At this point, it might be helpful to explain the intuition of the augmented_database formulation. While we obtain our differentially private databases, we also do something meaningful in terms of statistics. Suppose that having P property corresponds to engaging in an illegal behavior[1]. It means that, because of the plausible deniability, even a “yes” answer is not accusatory. It comes from randomization with a probability at least 1/4. Let’s say p is the true fraction of participants having property P, in that case, the expected number of “yes” answers is (1/4)(1-p)+(3/4)p [3].

augmented_database=db.float()*first_coin_flip+(1-first_coin_flip)*second_coin_flip.float()
augmented_database

Before obtaining differentially private results, we need to compute and deskew the output.
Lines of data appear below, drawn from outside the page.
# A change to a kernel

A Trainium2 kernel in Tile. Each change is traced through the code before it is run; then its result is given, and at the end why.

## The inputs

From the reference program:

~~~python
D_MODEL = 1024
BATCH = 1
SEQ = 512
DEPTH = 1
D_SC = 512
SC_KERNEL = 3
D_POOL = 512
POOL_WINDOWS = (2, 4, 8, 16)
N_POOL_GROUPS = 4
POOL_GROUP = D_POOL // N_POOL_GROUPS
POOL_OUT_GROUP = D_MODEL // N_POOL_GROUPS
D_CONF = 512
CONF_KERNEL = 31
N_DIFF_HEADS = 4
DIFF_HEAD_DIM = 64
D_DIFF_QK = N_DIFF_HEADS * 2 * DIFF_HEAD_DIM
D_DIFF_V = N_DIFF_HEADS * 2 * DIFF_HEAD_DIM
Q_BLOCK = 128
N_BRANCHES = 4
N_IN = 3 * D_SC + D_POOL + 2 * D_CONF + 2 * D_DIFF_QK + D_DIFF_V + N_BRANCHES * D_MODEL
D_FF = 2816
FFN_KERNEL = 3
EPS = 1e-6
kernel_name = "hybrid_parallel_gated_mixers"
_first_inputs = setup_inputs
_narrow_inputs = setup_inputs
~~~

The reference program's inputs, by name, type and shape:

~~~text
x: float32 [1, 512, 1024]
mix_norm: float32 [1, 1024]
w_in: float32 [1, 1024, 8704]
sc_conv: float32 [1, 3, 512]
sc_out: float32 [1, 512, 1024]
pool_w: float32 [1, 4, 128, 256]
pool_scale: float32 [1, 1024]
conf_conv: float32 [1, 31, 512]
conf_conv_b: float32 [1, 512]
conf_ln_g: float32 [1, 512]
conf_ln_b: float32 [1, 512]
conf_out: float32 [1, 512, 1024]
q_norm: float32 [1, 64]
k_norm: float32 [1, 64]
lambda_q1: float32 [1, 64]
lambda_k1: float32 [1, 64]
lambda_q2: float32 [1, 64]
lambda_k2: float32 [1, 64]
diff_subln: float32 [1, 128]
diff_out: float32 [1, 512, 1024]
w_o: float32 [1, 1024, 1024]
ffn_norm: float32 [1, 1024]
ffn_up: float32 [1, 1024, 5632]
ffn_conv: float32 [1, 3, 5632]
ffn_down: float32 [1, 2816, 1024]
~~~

As you remember, half of our values come from the first_coin_flip which is truly one. And half of our values come from second_coin_flip which is skewed output. The noise causes a shift in the result which is not desired. So we need to deskew the result by removing the skewed result. Finally, this will give a differentially private result.

dp_result = torch.mean(augmented_database.float())*2-0.5
deskewed result

To wrap up, we are about to finalize the first blog post of the Differential Privacy Series. In this blog post, we talked about the randomized response which is a key concept of differential privacy. Also, we practiced a randomized response on a toy dataset.

🦜You can also find the notebook of this blog post here.

Acknowledgements

💐Thank you very much to Divya Dixit and Abinav Ravi for their review

References

[1]Gaboardi, M., Arias, E. J. G., Hsu, J., Roth, A., Wu, Z. S. (2014). Dual query: Practical private query release for high dimensional data. In E. P. Xing, T. Jebara (Eds.) Proceedings of the 31st international conference on machine learning, proceedings of machine learning research, vol. 32, pp. 1170–1178. PMLR, Bejing, China.

[2]Narayanan, A. and Shmatikov, V. Robust de-anonymization of large sparse datasets. In IEEE Symposium on Security and Privacy (S&P), Oakland, California, pp. 111–125, 2008.

[3] Dwork,C., Roth, A(2014). “The Algorithmic Foundations of Differential Privacy”.Foundations and Trends in Theoretical Computer Science Vol. 9, Nos. 3–4 (2014) 211–407. DOI: 10.1561/0400000042

[4] Warner, S. L. (March 1965). “Randomised response: a survey technique for eliminating evasive answer bias”. Journal of the American Statistical Association. Taylor & Francis. 60 (309): 63–69. DOI:10.1080/01621459.1965.10480775. JSTOR 2283137.

[5] Greenberg, B. G.; Abul-Ela, Abdel-Latif A.; Simmons, Walt R.; Horvitz, Daniel G. (June 1969). “The Unrelated Question Randomised Response Model: Theoretical Framework”. Journal of the American Statistical Association. Taylor & Francis. 64 (326): 520–39. DOI:10.2307/2283636. JSTOR 2283636.